Holy shit this got long -- apologies for all the words...

tl;dr: bytespace is intentionally api-compatible with sublevel, architecturally similar, but arguably simpler, making certain encoding experiments a little easier. Ideally, it lays the groundwork for a more foundational API than leveldown, one that would make libs like bytespace and sublevel trivial, and allow libs like level-live-stream and level-ttl to be independent of the namespace layer, and even independent of a level-hooks-like lib (which would also be trivial). If they need sublevels they could create them explicitly, w/o assuming the underlying db is "sublevel-enabled" (exposes a sublevel method). These nested namespaces could be completely private, unreachable by any other namespace/sublevel (except the root, which is responsible for ns prefixing, and thus has the capability to construct any namespace). That's the dream at least.

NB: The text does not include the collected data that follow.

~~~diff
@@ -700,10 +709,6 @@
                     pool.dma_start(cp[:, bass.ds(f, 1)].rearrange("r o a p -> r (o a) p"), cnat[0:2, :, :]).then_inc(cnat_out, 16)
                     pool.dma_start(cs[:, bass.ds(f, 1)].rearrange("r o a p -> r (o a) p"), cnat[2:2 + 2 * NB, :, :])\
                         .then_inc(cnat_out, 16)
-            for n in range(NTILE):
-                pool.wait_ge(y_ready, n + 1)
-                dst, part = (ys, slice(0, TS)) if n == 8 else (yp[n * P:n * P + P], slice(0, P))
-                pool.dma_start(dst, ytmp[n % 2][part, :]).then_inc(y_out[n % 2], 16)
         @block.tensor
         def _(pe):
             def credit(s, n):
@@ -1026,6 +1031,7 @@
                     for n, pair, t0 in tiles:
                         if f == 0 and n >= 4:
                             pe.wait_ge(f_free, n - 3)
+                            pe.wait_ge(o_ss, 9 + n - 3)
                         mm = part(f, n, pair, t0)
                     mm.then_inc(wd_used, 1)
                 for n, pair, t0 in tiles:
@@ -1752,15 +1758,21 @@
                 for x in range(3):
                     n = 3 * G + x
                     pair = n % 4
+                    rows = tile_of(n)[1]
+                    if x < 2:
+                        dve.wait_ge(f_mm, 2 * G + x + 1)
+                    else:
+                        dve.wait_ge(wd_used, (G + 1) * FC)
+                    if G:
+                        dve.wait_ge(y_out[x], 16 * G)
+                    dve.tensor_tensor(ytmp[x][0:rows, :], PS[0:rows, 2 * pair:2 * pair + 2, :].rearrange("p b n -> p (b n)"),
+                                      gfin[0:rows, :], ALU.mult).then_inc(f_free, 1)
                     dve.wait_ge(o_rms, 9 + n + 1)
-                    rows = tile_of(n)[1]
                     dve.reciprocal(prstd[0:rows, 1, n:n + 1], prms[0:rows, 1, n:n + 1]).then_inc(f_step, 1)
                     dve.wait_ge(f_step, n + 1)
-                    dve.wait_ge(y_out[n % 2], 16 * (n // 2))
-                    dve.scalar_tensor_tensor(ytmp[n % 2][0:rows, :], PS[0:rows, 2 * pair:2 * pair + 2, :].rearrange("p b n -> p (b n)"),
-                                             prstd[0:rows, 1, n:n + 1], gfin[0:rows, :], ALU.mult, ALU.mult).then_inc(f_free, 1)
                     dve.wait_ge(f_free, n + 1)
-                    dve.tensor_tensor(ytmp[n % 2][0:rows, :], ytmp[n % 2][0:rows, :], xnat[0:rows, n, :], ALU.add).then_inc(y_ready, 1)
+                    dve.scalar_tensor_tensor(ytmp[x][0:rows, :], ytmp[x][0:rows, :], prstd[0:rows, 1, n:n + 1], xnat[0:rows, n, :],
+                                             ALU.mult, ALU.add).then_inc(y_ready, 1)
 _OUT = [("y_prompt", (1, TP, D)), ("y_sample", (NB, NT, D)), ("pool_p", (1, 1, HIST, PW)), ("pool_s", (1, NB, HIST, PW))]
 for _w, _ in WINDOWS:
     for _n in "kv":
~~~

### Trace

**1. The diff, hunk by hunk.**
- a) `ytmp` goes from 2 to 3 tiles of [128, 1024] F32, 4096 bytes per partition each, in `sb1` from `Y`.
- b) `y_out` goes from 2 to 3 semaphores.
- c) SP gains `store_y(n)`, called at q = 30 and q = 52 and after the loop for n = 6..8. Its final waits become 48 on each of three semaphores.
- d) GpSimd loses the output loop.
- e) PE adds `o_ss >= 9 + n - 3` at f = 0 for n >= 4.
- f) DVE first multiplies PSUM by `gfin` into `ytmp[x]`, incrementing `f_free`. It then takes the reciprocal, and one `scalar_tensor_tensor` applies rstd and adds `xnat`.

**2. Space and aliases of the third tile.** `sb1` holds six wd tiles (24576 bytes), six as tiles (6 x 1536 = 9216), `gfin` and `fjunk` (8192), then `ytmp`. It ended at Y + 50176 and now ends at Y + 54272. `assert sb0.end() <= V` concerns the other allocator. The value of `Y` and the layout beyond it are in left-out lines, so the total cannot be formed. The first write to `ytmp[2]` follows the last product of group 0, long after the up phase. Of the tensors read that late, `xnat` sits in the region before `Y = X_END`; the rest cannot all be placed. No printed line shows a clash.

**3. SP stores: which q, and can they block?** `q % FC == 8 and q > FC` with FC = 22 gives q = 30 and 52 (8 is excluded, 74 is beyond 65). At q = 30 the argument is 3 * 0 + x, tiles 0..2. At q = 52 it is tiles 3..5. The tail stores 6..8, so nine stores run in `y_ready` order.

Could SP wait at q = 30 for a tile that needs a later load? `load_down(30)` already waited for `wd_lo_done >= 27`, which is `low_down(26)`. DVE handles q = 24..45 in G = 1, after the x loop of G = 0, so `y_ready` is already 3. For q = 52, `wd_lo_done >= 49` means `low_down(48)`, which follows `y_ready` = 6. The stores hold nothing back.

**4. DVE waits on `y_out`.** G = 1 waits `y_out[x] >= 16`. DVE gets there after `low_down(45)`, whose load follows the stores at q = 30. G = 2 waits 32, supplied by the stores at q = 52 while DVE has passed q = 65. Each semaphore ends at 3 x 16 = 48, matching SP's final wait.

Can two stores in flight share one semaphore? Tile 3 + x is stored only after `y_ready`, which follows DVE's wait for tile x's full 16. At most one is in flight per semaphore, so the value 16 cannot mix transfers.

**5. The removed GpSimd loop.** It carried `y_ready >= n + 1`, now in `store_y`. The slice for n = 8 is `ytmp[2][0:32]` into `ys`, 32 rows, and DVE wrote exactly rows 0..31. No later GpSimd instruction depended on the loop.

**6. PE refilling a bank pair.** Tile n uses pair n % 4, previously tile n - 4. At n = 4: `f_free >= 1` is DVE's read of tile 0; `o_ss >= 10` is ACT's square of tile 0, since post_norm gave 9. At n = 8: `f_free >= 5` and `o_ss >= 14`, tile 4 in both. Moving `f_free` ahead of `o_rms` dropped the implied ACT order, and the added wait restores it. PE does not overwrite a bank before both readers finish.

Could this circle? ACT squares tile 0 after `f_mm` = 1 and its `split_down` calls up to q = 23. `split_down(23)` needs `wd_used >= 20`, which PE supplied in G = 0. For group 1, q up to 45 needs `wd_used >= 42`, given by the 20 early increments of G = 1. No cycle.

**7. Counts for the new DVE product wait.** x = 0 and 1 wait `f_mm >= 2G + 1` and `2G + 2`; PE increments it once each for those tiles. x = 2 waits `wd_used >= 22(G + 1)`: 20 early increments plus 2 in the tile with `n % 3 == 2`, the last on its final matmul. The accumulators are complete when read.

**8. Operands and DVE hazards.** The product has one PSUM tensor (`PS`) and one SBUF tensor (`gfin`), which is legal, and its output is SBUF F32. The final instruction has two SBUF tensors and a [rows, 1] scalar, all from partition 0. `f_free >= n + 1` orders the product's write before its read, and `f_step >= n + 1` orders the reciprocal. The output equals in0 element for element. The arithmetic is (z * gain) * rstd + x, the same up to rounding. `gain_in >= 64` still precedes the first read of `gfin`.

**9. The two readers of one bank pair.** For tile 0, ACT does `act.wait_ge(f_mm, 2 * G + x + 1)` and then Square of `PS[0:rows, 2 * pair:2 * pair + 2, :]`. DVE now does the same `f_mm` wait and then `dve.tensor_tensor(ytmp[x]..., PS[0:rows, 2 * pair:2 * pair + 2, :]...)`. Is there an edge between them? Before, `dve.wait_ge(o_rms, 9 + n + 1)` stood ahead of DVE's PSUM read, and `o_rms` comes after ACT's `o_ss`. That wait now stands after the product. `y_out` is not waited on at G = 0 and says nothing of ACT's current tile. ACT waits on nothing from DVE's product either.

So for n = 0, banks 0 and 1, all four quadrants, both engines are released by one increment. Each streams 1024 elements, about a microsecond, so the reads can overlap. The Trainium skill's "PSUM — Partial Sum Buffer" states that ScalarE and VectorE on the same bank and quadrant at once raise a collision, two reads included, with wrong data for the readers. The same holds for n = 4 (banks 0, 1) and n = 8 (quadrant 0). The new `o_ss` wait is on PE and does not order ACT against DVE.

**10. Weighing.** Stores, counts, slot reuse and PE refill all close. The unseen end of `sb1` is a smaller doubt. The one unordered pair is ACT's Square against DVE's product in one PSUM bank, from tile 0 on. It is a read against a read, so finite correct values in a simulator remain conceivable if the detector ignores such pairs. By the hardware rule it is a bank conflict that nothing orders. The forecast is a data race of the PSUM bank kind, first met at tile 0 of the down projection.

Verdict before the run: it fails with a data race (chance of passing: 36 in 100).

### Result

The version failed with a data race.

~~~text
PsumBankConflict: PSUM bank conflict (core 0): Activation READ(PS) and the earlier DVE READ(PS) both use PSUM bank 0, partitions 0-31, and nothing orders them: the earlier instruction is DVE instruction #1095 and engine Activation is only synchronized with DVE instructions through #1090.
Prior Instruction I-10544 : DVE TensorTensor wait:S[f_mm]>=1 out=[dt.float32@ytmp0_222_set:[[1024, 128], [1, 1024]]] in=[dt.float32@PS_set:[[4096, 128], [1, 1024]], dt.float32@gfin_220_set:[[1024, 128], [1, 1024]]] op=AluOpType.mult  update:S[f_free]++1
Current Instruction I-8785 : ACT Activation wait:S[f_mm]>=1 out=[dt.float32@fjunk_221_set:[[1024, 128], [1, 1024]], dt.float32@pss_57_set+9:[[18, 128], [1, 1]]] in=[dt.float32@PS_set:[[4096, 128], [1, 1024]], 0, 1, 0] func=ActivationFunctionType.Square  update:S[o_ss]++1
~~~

dominictarr commented 9 years ago

@deanlandolt the architecture you describe is pretty much what level-sublevel@6 is. nut.js is a subset of leveldown (apply = batch, and iterator) nut handles the all the generic things, encoding, decoding, setting up namespaces. shell just wraps the nut in the levelup api + sublevel & pre & post.

just wrapping a levelup is how sublevel worked <=5, and is certainly the most obvious way to get started, but i came to roughly the same conclusions as you did and wrote 6 ;)

possibly the way you want to do key encodings could be done with lsl with a custom codec?